What to work on >> Copy every line from the records that holds the word "forecast".

Excerpts from a dataset
Content starts

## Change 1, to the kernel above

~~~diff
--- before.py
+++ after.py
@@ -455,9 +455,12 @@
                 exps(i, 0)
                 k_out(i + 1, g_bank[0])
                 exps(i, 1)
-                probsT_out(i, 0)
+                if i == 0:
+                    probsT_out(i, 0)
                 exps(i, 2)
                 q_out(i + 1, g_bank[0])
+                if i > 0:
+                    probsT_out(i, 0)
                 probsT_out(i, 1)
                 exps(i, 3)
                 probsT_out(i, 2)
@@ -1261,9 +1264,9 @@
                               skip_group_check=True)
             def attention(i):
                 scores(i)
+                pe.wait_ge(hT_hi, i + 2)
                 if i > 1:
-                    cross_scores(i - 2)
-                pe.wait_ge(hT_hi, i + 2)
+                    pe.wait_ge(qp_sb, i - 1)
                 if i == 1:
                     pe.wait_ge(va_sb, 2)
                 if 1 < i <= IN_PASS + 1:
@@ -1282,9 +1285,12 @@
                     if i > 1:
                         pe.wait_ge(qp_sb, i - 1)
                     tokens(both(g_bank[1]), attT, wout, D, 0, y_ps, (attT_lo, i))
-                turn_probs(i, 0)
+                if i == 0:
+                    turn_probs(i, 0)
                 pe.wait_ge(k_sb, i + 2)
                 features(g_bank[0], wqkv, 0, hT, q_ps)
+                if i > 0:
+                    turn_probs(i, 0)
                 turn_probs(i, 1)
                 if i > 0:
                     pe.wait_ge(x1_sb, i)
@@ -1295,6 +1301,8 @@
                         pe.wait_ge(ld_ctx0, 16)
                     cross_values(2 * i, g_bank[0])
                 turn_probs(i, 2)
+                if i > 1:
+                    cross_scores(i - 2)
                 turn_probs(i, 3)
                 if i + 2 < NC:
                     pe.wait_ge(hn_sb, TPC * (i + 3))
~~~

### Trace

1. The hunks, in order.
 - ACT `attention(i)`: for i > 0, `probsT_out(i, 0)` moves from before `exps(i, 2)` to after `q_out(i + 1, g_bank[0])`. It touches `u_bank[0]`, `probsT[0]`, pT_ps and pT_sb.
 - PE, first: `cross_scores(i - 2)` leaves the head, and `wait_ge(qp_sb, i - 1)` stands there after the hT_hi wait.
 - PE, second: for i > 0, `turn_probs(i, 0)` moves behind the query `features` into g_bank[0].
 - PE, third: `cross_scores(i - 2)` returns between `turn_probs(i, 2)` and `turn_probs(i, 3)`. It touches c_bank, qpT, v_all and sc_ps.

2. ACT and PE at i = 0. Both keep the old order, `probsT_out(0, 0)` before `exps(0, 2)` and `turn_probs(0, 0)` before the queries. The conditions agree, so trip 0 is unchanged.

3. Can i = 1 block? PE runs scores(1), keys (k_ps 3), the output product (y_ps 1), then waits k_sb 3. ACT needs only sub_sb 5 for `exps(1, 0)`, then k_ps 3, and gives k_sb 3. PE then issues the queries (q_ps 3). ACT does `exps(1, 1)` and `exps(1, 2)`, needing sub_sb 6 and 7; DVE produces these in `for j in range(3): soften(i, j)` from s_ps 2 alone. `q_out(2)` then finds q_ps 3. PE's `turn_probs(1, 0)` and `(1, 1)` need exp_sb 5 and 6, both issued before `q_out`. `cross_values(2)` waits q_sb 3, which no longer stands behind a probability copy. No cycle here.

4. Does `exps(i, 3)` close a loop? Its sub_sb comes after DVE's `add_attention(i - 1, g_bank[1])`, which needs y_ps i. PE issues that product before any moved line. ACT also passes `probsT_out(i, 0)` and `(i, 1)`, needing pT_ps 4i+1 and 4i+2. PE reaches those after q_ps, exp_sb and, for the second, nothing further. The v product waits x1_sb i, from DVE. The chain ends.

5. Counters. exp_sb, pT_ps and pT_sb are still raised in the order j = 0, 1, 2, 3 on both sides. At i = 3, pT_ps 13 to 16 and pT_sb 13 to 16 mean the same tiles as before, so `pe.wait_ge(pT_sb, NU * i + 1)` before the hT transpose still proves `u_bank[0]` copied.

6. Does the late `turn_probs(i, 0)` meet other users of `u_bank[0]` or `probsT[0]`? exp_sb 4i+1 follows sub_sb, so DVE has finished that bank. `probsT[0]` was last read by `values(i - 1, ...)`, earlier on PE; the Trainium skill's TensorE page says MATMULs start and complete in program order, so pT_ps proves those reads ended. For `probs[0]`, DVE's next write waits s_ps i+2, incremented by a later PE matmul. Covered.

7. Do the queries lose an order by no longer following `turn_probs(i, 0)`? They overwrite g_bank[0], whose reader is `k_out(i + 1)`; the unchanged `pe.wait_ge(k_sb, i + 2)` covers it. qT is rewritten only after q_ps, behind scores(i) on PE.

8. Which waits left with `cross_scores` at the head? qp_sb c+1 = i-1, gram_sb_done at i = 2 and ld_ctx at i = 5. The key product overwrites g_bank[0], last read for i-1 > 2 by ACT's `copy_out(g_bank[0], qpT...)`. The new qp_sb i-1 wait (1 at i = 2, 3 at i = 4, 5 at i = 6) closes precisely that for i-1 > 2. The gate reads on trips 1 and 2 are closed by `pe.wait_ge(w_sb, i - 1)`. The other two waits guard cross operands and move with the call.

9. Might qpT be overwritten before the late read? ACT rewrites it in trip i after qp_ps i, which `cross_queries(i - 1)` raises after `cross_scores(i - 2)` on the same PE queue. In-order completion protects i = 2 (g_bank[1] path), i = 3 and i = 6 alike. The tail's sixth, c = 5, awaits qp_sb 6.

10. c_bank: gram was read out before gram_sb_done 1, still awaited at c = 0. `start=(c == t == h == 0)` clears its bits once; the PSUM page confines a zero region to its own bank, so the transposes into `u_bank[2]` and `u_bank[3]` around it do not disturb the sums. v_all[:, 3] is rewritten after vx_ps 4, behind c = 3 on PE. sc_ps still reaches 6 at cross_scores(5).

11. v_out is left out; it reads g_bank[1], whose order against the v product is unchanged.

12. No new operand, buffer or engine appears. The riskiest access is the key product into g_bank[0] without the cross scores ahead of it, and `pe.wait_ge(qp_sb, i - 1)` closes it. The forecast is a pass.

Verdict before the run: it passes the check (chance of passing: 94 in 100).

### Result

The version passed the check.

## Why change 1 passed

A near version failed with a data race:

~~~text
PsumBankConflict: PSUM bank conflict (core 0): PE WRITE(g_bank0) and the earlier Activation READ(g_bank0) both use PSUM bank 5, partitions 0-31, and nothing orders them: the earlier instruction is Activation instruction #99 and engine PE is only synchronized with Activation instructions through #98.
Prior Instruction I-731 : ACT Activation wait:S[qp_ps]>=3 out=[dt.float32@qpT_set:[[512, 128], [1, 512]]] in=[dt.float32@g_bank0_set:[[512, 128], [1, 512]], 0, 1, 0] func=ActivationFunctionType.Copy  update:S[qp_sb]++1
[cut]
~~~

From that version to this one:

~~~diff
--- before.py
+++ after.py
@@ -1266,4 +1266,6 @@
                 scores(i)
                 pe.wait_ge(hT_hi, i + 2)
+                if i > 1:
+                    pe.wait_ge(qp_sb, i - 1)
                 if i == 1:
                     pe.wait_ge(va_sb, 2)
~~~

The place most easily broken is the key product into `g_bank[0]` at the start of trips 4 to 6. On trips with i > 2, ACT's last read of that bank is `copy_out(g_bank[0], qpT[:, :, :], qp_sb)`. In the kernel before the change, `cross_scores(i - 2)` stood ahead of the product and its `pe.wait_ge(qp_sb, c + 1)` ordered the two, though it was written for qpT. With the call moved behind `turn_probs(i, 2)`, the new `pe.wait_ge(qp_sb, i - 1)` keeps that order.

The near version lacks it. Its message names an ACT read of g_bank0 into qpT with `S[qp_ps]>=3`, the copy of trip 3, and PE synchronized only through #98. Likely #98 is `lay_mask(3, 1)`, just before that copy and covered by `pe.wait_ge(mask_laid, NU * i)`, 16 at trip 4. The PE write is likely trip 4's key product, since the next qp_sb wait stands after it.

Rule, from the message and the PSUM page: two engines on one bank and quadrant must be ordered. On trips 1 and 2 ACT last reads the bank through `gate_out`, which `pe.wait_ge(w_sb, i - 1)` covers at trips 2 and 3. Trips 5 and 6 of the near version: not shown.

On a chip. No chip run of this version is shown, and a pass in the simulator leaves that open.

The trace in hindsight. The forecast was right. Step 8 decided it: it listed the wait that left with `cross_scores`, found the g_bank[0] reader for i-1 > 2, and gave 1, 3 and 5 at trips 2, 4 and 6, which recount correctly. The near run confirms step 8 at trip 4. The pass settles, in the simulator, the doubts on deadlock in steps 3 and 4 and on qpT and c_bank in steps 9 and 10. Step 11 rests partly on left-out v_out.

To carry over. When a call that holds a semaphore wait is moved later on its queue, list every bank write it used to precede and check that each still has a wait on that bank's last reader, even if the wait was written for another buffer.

Content ends

Worked solution >>
12. No new operand, buffer or engine appears. The riskiest access is the key product into g_bank[0] without the cross scores ahead of it, and `pe.wait_ge(qp_sb, i - 1)` closes it. The forecast is a pass.
The trace in hindsight. The forecast was right. Step 8 decided it: it listed the wait that left with `cross_scores`, found the g_bank[0] reader for i-1 > 2, and gave 1, 3 and 5 at trips 2, 4 and 6, which recount correctly. The near run confirms step 8 at trip 4. The pass settles, in the simulator, the doubts on deadlock in steps 3 and 4 and on qpT and c_bank in steps 9 and 10. Step 11 rests partly on left-out v_out.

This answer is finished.